This study aims to examine the N-terminal-domain (NTD) of the SARS-CoV-2 Spike protein that has evolved to evade the humoral immune response. We achieve this by employing Deep Mutational Scanning (DMS), utilizing an attenuated SARS-CoV-2ΔORF3-8 virus containing deletions of all accessory genes (ORF3,6,7 and 8) to construct a comprehensive viral library with mutations in the NTD region. Generation of NTD mutant virus libraries allows the examination of the early evolution of SARS-CoV-2 in a complex vaccine and convalescent immunity landscape and potentially future-proof SARS-CoV-2 antigen design for vaccination.

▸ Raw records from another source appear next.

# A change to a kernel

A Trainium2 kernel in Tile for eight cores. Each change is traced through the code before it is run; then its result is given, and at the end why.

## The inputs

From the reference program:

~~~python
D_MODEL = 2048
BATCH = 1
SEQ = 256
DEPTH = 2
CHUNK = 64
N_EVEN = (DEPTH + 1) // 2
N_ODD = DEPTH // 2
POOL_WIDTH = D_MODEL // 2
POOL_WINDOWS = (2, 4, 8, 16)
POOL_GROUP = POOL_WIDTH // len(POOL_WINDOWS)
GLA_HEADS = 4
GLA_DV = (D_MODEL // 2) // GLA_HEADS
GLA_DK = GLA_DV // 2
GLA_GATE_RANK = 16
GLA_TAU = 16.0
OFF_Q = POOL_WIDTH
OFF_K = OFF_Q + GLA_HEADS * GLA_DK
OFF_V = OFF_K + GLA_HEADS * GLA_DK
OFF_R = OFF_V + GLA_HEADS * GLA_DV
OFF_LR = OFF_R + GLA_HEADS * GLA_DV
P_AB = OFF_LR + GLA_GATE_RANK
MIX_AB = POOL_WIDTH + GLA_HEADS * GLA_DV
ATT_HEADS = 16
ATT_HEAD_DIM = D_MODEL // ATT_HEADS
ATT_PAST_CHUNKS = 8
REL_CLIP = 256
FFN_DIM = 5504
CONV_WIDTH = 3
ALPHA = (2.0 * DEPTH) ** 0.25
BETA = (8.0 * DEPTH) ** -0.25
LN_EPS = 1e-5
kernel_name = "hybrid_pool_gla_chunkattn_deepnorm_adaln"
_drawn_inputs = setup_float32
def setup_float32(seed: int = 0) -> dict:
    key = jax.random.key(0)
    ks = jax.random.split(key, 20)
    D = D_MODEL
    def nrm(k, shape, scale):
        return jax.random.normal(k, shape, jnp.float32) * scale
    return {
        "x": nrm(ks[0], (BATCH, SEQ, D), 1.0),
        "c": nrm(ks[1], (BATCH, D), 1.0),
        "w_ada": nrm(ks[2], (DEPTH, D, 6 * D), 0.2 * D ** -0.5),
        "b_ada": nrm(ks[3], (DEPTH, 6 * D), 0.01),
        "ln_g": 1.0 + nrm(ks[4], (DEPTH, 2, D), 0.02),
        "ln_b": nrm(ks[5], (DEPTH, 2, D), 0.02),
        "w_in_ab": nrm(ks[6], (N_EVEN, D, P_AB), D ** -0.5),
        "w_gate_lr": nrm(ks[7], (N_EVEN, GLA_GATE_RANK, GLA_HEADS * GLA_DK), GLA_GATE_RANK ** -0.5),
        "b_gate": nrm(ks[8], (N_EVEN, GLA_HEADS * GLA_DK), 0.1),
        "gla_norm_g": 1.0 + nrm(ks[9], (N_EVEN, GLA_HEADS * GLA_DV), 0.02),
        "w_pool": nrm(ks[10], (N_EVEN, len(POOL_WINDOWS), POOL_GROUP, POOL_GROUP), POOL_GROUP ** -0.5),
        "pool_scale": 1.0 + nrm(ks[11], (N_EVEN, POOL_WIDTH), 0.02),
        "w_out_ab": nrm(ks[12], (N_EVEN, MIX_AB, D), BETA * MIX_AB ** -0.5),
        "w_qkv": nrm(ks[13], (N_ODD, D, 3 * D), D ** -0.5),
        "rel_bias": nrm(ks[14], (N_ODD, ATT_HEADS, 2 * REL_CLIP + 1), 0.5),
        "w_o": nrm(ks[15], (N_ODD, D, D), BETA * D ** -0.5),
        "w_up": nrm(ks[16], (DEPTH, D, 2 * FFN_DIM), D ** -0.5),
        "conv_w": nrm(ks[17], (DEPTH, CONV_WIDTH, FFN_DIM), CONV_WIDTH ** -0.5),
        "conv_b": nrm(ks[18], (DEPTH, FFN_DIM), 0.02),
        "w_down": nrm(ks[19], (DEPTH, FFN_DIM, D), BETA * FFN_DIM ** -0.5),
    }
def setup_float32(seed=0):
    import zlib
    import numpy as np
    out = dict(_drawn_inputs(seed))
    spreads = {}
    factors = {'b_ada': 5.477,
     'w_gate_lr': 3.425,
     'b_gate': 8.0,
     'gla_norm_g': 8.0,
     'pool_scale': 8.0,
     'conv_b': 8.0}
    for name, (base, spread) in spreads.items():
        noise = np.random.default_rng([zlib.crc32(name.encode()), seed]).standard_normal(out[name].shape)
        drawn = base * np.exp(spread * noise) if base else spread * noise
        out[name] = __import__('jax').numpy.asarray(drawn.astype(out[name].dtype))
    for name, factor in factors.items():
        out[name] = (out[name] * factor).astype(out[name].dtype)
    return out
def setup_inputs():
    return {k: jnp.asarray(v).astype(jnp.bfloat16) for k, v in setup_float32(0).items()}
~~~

We RT-PCR amplified cDNA fragments from the QLD02 isolate into a plasmid vector and assembled into a full-length infectious clone of QLD02ΔORF3-8 from individual fragments by in vitro DNA ligation. Deep sequencing of fragments and assembled product indicate the successful cloning and assembly of amplified fragments. Utilising the assembled product, we successfully generated viral RNA from the DNA template by in vitro RNA transcription.
For constructing a diverse mutagenized DMS-NTD plasmid library, a set of tiling primers with NNK/MNN nucleotides was utilised to mutate each NTD codon. We successfully constructed and validated the sub-cloned DMS library by employing three sequencing methods: Sanger sequencing of individual clones, long-read Nanopore sequencing and low input Illumina sequencing. All three methods indicate generation of diverse mutants across the NTD domain. Sanger sequencing revealed that no individual clones contained wild-type NTD mutants and had, on average, 2.75 mutations/clone.
Our future aims entail incorporating this NTD-DMS library fragment into attenuated SARS-CoV-2ΔORF3-8 RNA and transfecting it into VeroE6ACE2/hTMPRSS2 cells to recover the viral library, all of which will be performed in a PC3 facility. The recovered viral DMS library will be screened against a panel of sera obtained from COVID-19-vaccine-immunised and COVID-19-infected individuals to identify escape mutations.